A lot of team-building strategies tend to focus on shoring up your team's weaknesses and coaching individuals to get better at things that may not be in their natural skill sets. While it may make sense to help your team members develop these skills, I often see this become the dominant focus in team-building strategies.
I think teams can perform better when business owners and leaders take their eyes off of what the teams aren't good at. When you start playing to your team's strength, you may see ways to handle the things they aren't great at so you don't get tripped up by them.
Choosing Where You Focus Your Team-Building Strategies
If I asked you to make a list of what your team is really good at, I bet, with some thought, you could come up with a solid number of strengths.
But if I asked you make another list of what your team isn't good at, I bet that list wouldn't require as much thought—and it could easily be longer than the first. Many of us simply find it easier to filter for what assets we are lacking rather than for what assets we already have. As managers, being aware of both can be important, but it is where you apply your focus that can help change your team's performance.
Let's look at a non-work example to illustrate what I mean. Let's say you are cooking dinner for a group of important people whom you want to impress. You are great at making amazing salads and fabulous main courses, but you're not very skilled in making equally amazing and fabulous desserts. You now have a choice. You can focus the majority of your time and energy learning how to make an elaborate dessert or you can come up with an alternative that allows you to concentrate most of your energy on what you're good at. Which would you choose?
The Benefits of Increasing Your Team's Performance
If you chose the latter—coming up with an alternative that lets you concentrate on what you're good at—you're well on your way to understanding why your team may be able to perform better under the same scenario.
In my experience with developing team-building strategies, I've found three reasons this is true:
1. We may be happier doing the kind of work we are really good at. In his book, Flow: The Psychology of Optimal Experience, world-renowned researcher Mihaly Csikszentmihalyi writes that satisfaction in work doesn't depend on position, reward or environment. Instead, he posits that it depends on our ability to improve, to produce higher-quality work and to enjoy what we do.
2. We may be faster doing the kind of work we are really good at. That naturally makes sense, doesn't it? Theoretically if we're good at something, we know how to do it so well that we're quicker at it than someone who isn't as good at it.
3. We may produce higher quality work when we do what we are really good at. Again, that may not be a big surprise. If we are good at something, we usually produce higher quality work than someone who isn't.

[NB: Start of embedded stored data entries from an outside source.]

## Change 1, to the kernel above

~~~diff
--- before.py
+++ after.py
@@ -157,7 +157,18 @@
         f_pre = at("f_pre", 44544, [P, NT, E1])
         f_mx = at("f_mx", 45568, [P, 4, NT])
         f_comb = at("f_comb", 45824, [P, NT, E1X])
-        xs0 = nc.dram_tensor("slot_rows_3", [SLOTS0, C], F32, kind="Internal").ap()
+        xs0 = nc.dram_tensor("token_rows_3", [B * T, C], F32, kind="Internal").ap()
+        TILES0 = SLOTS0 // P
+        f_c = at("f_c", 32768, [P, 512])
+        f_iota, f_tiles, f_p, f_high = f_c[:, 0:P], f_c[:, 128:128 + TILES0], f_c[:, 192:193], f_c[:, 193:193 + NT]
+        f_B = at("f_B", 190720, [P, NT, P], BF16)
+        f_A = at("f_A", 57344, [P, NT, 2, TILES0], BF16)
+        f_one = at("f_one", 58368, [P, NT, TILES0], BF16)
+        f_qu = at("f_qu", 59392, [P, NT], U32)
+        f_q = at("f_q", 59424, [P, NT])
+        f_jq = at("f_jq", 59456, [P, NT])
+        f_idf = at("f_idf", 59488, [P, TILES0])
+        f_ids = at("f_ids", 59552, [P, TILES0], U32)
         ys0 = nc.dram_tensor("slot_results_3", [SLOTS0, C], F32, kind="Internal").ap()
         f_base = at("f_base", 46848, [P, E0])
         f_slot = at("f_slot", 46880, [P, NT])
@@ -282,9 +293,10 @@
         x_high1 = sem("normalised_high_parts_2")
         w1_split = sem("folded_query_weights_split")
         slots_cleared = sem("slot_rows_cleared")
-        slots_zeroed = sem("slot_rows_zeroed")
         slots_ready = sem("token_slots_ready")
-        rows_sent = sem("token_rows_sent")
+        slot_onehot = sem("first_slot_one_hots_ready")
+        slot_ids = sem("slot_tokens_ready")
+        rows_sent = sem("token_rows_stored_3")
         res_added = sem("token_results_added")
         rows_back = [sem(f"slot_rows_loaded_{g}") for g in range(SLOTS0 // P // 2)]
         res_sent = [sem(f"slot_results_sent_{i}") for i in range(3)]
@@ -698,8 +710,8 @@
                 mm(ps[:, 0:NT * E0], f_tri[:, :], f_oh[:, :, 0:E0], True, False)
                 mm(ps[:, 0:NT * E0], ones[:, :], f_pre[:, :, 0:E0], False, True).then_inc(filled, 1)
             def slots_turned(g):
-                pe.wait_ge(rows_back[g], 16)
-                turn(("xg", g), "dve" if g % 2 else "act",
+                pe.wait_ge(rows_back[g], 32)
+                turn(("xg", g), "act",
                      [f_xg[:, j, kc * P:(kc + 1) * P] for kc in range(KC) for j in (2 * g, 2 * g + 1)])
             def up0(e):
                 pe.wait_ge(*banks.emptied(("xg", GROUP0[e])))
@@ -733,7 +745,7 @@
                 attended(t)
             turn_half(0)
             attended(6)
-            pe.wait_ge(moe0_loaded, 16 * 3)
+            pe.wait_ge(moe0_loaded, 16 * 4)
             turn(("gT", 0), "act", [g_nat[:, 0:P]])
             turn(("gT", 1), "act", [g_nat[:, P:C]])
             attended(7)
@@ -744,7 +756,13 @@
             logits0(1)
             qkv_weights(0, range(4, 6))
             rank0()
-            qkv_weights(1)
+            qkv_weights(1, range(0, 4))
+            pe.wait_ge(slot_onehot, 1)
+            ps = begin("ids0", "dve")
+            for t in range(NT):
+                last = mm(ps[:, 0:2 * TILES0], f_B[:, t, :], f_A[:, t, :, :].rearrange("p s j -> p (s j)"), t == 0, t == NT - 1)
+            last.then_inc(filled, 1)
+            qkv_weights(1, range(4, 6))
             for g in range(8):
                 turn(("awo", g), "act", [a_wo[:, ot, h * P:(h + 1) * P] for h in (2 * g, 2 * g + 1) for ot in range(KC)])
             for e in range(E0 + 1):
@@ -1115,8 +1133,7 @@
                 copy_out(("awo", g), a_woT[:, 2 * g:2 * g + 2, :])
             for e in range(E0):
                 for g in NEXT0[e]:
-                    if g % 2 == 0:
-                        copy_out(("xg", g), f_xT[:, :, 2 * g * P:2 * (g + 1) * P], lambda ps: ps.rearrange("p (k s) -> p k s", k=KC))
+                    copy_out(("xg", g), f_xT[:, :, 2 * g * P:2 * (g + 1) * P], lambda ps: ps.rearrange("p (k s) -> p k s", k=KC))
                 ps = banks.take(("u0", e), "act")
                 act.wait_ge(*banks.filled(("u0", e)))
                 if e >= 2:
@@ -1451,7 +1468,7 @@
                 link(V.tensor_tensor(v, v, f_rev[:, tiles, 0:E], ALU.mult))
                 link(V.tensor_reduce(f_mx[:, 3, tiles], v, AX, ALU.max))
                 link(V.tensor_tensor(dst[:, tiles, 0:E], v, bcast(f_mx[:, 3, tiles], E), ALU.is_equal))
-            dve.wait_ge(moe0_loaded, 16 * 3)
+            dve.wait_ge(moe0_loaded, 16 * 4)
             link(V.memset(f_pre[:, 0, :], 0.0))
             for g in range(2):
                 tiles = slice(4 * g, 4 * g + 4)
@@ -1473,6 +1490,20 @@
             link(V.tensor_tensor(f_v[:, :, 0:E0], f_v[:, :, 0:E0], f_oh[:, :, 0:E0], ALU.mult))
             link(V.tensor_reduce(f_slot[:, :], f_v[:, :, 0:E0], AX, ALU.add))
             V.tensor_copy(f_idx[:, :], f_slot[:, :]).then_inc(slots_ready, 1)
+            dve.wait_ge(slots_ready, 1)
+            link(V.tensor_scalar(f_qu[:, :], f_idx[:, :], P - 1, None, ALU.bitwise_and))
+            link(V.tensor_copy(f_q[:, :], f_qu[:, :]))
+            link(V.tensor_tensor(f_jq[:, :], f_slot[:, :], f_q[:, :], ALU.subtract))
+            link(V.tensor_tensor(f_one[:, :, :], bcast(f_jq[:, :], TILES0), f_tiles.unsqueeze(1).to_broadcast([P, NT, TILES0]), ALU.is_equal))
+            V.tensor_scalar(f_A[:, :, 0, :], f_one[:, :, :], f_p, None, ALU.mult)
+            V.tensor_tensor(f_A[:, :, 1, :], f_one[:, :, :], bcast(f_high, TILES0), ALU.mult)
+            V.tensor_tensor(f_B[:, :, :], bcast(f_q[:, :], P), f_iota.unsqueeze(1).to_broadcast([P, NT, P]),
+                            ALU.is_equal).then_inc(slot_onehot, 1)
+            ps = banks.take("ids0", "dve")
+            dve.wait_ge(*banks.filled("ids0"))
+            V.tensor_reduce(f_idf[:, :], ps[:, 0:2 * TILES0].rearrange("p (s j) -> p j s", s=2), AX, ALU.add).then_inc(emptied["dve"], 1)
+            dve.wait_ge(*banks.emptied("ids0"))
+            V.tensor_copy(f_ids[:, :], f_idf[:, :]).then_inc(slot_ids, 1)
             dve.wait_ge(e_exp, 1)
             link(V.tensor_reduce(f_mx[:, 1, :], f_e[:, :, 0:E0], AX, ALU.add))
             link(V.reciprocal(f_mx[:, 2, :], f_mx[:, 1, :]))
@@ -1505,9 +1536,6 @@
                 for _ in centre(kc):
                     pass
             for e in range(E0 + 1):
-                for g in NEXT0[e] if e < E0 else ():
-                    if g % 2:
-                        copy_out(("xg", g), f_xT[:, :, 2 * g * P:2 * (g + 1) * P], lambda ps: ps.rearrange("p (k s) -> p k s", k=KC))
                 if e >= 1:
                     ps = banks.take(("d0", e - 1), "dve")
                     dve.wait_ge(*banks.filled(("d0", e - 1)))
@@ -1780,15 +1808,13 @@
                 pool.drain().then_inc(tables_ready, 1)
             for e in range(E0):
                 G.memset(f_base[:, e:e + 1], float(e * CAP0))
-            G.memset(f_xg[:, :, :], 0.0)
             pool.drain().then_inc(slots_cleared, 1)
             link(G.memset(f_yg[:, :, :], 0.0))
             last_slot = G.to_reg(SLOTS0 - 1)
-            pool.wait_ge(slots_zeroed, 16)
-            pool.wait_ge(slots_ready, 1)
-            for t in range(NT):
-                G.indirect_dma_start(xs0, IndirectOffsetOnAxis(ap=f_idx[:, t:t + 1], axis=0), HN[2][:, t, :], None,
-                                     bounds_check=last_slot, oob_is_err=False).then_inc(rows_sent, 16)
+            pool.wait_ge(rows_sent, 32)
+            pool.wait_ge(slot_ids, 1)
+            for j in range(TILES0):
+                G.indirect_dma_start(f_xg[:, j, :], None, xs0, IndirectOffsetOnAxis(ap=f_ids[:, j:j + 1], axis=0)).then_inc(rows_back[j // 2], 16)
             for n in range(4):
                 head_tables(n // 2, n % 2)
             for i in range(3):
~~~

Playing to Your Team's Strengths and Handling Their Weaknesses
Filtering for what your team does well—and making a plan to fill the gaps for the things they don't do as well—can help increase your team's productivity and enthusiasm. These five strategies may help you accomplish that:
1. Take the time to assess the strengths, weaknesses and interests of each team member. You probably have a good idea of what each person is good at, and maybe what they aren't good at. One way to know for sure though is to take the time to ask questions and actually find out. While you are at it, consider finding out what they are interested in doing that they may not be good at.
2. Develop a skills composite of your team. You can use what you just learned to develop a comprehensive team composite. This composite can help spell out what your team is good at and where the specific skill gaps are. This can help give you a very clear picture of what's missing. At this point, you have two choices: You can hire new team members who have the missing skills (which may be cost prohibitive), or you can train current team members in those missing skills.

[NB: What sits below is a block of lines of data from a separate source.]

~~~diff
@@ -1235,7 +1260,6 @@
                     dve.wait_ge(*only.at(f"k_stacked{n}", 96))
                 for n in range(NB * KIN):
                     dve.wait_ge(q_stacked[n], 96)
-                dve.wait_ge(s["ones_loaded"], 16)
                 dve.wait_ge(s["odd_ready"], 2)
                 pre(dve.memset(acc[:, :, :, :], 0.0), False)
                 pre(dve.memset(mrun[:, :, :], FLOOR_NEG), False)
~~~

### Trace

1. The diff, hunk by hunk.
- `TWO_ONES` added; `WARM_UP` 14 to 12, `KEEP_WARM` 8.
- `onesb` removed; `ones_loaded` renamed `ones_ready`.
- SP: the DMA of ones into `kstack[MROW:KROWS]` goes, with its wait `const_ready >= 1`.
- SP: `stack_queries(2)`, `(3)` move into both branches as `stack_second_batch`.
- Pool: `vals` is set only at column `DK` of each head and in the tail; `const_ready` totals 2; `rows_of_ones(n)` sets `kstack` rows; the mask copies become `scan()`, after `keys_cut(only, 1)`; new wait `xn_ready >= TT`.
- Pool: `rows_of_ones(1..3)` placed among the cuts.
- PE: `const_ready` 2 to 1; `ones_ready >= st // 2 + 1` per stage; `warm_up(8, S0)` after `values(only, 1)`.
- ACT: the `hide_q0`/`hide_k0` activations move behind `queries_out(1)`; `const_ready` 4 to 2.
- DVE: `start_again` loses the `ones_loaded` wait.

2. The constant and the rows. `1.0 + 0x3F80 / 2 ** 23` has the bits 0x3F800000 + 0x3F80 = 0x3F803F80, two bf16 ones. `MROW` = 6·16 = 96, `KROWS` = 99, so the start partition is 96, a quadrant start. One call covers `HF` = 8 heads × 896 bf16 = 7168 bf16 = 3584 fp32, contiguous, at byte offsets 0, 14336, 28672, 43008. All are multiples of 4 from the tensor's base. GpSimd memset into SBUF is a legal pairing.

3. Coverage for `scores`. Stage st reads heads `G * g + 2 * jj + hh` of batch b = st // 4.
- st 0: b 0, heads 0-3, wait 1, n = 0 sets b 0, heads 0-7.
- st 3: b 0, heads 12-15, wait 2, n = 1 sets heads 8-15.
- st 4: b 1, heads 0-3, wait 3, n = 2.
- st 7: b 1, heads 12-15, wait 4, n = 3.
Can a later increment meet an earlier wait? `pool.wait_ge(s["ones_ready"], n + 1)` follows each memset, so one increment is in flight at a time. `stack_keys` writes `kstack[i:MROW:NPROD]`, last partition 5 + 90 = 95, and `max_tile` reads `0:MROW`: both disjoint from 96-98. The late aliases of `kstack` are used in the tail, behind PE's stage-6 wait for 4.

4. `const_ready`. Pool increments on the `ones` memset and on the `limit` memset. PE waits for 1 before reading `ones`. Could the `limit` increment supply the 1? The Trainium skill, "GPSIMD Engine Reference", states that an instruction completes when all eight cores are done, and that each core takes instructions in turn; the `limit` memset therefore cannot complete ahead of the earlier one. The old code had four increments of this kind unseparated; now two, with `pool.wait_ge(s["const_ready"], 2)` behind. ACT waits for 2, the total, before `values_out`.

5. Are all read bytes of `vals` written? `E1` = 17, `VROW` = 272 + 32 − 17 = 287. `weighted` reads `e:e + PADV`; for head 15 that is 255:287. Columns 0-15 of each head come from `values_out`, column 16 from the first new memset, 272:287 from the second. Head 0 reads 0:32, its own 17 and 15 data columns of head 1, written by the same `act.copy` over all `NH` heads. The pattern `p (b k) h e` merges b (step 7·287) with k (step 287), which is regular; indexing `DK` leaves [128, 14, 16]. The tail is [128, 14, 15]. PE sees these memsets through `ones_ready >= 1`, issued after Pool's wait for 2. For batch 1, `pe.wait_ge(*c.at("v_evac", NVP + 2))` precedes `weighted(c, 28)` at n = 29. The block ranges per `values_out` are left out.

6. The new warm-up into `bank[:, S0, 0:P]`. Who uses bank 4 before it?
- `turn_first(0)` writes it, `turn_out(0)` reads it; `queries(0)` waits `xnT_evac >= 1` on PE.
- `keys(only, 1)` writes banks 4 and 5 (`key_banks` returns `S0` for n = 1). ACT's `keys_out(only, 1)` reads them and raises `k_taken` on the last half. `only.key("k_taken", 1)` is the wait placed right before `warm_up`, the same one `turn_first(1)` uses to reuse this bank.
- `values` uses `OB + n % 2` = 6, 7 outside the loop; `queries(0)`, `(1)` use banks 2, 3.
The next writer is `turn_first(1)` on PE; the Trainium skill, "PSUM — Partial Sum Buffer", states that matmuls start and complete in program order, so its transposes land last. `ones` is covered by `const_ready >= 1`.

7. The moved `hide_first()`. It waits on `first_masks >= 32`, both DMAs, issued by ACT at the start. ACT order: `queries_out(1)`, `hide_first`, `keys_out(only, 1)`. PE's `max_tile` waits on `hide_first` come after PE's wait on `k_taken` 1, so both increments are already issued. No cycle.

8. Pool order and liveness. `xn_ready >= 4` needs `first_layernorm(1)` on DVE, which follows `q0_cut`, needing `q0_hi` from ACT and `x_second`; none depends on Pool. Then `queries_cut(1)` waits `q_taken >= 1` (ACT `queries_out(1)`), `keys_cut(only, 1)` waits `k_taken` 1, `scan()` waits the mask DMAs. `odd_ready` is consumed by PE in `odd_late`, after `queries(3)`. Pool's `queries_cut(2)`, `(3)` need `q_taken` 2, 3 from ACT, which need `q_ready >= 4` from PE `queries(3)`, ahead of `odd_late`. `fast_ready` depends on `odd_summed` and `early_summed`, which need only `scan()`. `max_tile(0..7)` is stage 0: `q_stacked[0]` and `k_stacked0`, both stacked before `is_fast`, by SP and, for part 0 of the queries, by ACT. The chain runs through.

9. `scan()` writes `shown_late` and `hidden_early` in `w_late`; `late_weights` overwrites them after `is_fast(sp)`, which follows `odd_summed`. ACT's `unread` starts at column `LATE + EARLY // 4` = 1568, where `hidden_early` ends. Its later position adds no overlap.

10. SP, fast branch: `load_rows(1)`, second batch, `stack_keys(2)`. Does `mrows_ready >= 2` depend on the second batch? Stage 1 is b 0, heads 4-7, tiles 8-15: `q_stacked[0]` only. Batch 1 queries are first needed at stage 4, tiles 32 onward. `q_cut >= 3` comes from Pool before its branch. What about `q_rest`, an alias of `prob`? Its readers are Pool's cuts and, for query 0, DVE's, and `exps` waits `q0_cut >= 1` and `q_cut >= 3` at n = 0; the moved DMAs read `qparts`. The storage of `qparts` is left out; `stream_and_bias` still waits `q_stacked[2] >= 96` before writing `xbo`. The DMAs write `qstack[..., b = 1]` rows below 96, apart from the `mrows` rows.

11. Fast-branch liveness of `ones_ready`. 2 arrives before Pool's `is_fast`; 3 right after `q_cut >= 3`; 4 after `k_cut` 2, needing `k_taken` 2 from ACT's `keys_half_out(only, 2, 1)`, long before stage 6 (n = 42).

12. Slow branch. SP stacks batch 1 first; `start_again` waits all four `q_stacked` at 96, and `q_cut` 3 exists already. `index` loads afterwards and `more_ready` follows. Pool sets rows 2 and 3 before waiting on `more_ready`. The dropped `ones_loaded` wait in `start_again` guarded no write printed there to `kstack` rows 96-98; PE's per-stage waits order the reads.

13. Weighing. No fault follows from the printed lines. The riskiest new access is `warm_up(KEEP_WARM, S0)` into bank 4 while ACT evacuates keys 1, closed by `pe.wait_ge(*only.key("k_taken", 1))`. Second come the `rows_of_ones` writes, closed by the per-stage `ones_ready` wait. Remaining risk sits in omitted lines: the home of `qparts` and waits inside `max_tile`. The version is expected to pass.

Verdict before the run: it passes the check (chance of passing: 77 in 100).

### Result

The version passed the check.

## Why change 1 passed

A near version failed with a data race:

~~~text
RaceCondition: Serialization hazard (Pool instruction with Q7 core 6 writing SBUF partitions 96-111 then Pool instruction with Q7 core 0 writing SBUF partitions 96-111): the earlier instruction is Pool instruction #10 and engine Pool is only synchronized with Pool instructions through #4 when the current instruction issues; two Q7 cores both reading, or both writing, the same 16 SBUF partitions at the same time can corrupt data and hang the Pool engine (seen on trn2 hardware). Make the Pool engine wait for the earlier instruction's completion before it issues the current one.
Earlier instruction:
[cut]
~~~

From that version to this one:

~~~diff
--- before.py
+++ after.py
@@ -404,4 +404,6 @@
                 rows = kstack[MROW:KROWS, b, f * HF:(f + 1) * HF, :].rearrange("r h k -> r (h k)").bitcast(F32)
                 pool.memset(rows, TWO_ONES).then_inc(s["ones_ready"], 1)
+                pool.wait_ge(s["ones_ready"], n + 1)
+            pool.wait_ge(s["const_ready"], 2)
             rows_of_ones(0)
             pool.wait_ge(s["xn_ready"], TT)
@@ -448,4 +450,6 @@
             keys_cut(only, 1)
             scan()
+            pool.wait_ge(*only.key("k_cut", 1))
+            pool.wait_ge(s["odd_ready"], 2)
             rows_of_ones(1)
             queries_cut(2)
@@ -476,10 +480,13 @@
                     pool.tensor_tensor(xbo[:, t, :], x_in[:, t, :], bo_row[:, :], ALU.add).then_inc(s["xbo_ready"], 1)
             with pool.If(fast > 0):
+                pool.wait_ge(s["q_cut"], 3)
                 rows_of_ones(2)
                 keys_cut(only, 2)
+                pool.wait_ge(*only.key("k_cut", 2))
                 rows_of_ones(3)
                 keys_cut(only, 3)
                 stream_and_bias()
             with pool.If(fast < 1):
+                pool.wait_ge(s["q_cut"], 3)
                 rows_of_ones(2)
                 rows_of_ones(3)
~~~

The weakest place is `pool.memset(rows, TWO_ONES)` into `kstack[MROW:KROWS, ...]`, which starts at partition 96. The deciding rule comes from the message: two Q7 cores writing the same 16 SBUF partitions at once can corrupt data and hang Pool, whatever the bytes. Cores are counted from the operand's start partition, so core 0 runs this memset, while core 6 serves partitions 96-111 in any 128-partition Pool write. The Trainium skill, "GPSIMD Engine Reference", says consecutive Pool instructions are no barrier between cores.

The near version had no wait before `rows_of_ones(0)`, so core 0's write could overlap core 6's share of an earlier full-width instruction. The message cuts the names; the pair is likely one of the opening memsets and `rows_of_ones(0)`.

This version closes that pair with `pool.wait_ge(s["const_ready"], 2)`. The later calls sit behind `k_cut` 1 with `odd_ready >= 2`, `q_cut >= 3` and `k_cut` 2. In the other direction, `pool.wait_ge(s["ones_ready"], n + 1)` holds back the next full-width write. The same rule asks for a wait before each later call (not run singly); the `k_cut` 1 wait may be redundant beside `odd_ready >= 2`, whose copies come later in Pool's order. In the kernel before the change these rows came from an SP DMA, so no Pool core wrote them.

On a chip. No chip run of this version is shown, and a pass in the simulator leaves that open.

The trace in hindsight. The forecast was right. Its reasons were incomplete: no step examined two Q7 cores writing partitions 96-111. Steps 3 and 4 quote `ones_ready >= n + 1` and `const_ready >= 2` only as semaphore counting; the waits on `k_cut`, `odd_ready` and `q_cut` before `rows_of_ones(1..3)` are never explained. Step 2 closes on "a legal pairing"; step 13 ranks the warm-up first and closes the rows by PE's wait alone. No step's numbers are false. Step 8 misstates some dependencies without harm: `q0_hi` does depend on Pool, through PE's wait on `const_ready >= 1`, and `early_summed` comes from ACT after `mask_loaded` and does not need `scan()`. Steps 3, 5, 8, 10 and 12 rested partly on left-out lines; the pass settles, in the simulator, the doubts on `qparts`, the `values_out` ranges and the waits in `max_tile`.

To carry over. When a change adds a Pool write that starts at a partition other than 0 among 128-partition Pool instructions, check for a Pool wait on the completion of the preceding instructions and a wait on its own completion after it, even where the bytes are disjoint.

3. Start filling in skills gaps within your team. Remember when you asked your team members what they were interested in that they may not be good at (yet)? You can use the information you gathered to map out who would be the best candidates to learn those skills. Offering them additional training or education in those areas can help you start filling in those gaps. If someone raises their hand and says "Yes, I'm interested in that," they may be an enthusiastic learner.
4. Assign tasks based on strengths. When you have a team project, try divvying out tasks according to the strengths of each team member. If you've got a task that no one is particularly strong at, consider giving it to someone who has expressed interest in learning that skill. If you still don't have anyone, you could develop a system for rotating these kinds of assignments so the same person doesn't always get stuck with them.
5. Regularly re-evaluate your team skills composite. As team members start filling in skill gaps, your team composite may shift to reflect these new-found strengths. By updating your composite on a regular basis (I recommend at least quarterly), you may be better able to focus on what your team is good at and monitor your progress on shoring up what they aren't good at.
When it comes to developing team-building strategies for your employees, investing the time in learning your team's strengths and weaknesses can pay off. Once you know this, it can become easier to focus on what they do well. You can then begin to anticipate what they need to perform even better.
By shifting your focus and your energy to playing to your team's strengths, you may start to feel more confident in them and they, in turn, may feel more confident in you.